> **Work required**
Please copy each line in the records below that contains the string "ends".
◇ ◇ ◇ ◇
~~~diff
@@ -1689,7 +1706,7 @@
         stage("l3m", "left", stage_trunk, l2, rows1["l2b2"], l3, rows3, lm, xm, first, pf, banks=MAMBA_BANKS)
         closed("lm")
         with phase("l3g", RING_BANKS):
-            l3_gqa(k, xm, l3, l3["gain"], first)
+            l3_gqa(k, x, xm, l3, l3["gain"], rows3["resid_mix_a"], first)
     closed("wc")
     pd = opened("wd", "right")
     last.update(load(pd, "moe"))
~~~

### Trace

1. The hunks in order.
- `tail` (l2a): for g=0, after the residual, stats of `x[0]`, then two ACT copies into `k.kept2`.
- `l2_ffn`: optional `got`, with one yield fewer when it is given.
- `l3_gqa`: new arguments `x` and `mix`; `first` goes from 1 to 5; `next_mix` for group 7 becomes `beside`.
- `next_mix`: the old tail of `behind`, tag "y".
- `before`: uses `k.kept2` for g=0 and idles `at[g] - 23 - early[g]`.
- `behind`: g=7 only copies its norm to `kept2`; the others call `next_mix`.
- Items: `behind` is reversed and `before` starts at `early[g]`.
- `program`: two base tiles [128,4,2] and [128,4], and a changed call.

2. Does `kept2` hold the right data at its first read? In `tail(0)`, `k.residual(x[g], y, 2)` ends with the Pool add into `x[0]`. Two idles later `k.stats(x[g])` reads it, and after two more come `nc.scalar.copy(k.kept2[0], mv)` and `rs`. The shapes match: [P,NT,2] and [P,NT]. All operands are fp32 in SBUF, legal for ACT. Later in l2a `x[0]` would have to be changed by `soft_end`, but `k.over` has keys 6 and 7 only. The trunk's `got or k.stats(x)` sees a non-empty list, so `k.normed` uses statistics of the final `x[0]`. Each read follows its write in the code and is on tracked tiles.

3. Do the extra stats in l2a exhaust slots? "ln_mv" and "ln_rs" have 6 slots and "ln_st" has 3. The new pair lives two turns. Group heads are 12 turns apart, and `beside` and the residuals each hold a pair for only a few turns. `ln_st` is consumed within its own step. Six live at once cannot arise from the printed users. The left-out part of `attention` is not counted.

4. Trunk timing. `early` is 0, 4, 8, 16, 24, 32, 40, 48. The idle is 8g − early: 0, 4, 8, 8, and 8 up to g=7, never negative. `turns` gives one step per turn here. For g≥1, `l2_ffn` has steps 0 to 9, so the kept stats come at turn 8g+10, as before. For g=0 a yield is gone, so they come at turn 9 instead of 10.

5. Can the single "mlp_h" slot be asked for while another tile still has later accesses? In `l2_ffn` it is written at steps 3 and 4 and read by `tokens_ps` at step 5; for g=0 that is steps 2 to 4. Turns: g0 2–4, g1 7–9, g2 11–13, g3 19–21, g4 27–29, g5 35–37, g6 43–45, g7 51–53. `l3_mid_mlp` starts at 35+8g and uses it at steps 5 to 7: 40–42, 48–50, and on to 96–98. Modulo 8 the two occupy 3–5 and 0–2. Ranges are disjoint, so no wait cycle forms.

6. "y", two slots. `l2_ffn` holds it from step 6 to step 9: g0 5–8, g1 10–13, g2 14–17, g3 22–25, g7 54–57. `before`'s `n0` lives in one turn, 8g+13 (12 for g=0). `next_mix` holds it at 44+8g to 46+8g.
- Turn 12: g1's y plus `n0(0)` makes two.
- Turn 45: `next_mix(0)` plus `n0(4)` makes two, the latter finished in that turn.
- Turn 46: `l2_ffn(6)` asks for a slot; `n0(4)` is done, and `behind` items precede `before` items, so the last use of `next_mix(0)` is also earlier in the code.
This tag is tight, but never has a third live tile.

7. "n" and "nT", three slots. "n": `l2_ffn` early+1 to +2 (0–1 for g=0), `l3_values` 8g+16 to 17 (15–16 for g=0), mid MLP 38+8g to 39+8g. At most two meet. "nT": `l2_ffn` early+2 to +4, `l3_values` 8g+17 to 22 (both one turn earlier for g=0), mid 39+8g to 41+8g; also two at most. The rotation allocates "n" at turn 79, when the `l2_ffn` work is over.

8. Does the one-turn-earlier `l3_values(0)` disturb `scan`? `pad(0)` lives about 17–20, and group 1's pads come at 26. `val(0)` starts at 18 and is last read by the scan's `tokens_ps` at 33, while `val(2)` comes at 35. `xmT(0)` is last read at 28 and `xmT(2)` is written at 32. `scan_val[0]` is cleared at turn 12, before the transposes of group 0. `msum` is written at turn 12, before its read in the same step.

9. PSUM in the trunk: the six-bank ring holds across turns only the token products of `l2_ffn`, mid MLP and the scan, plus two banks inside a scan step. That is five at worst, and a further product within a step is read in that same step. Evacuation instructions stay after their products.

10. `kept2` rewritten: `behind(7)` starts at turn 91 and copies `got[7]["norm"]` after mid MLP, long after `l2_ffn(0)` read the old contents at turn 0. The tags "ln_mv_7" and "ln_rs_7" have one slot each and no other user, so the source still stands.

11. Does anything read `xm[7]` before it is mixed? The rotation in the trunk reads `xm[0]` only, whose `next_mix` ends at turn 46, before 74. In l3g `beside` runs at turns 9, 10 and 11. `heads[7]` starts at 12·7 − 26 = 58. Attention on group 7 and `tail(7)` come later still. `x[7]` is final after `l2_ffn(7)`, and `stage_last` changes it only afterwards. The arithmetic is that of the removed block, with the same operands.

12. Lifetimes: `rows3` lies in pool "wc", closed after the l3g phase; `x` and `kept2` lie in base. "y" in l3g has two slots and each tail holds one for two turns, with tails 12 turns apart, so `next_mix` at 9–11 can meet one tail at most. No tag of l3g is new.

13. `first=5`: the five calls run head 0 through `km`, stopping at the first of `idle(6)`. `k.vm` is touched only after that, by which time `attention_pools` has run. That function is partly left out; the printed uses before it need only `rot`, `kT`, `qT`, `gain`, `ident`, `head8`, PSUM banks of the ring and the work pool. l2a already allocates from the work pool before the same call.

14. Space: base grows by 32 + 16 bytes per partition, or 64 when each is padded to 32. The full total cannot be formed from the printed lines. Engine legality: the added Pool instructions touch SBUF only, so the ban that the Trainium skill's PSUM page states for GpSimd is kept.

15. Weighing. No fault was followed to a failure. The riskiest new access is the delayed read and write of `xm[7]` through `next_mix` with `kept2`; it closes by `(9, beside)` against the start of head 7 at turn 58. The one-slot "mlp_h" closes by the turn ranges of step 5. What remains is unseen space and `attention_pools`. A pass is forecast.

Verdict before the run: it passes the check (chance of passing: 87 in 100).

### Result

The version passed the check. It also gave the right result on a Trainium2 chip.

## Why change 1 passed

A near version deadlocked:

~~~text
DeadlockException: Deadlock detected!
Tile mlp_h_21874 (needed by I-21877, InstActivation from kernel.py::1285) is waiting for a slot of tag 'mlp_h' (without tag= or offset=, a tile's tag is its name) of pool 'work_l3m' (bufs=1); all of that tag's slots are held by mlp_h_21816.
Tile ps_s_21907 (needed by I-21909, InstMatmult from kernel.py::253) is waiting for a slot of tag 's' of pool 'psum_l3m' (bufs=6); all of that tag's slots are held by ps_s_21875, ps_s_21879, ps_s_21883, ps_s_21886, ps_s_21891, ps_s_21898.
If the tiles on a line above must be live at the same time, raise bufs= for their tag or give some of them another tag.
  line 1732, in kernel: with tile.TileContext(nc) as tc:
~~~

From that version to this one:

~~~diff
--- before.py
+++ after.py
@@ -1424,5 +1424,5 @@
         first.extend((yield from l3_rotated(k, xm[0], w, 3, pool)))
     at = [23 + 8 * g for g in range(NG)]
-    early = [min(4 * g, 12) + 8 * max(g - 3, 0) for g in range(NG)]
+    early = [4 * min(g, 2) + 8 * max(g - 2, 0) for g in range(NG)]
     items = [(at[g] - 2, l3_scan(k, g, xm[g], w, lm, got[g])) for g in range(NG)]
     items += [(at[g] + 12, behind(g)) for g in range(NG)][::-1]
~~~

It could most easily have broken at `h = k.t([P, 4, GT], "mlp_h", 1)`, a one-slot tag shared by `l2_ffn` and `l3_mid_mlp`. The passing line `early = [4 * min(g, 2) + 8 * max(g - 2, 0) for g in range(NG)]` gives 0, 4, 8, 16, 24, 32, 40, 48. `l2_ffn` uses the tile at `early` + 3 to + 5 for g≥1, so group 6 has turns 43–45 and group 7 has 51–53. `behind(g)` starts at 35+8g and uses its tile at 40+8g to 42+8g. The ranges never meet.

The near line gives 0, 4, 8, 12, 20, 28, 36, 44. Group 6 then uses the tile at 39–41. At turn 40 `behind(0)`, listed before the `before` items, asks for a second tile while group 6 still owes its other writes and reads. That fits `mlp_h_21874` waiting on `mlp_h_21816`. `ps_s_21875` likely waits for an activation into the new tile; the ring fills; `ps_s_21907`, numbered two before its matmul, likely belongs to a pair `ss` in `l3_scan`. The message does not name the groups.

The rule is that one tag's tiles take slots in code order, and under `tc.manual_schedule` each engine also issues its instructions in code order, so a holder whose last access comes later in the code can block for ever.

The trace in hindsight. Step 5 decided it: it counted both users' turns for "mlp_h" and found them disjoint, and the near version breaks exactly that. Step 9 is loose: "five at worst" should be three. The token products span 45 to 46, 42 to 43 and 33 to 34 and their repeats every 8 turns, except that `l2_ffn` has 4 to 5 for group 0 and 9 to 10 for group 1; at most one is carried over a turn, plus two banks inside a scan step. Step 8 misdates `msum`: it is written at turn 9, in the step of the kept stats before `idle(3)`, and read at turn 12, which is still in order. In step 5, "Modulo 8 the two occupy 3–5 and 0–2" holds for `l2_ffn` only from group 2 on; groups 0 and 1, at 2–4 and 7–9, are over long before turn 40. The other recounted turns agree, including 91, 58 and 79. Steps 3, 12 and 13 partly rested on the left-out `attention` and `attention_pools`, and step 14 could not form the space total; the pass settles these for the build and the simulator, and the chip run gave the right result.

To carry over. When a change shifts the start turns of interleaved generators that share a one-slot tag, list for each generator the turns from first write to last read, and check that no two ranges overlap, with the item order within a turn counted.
◇ ◇ ◇ ◇
> **Response to the task**
2. Does `kept2` hold the right data at its first read? In `tail(0)`, `k.residual(x[g], y, 2)` ends with the Pool add into `x[0]`. Two idles later `k.stats(x[g])` reads it, and after two more come `nc.scalar.copy(k.kept2[0], mv)` and `rs`. The shapes match: [P,NT,2] and [P,NT]. All operands are fp32 in SBUF, legal for ACT. Later in l2a `x[0]` would have to be changed by `soft_end`, but `k.over` has keys 6 and 7 only. The trunk's `got or k.stats(x)` sees a non-empty list, so `k.normed` uses statistics of the final `x[0]`. Each read follows its write in the code and is on tracked tiles.
11. Does anything read `xm[7]` before it is mixed? The rotation in the trunk reads `xm[0]` only, whose `next_mix` ends at turn 46, before 74. In l3g `beside` runs at turns 9, 10 and 11. `heads[7]` starts at 12·7 − 26 = 58. Attention on group 7 and `tail(7)` come later still. `x[7]` is final after `l2_ffn(7)`, and `stage_last` changes it only afterwards. The arithmetic is that of the removed block, with the same operands.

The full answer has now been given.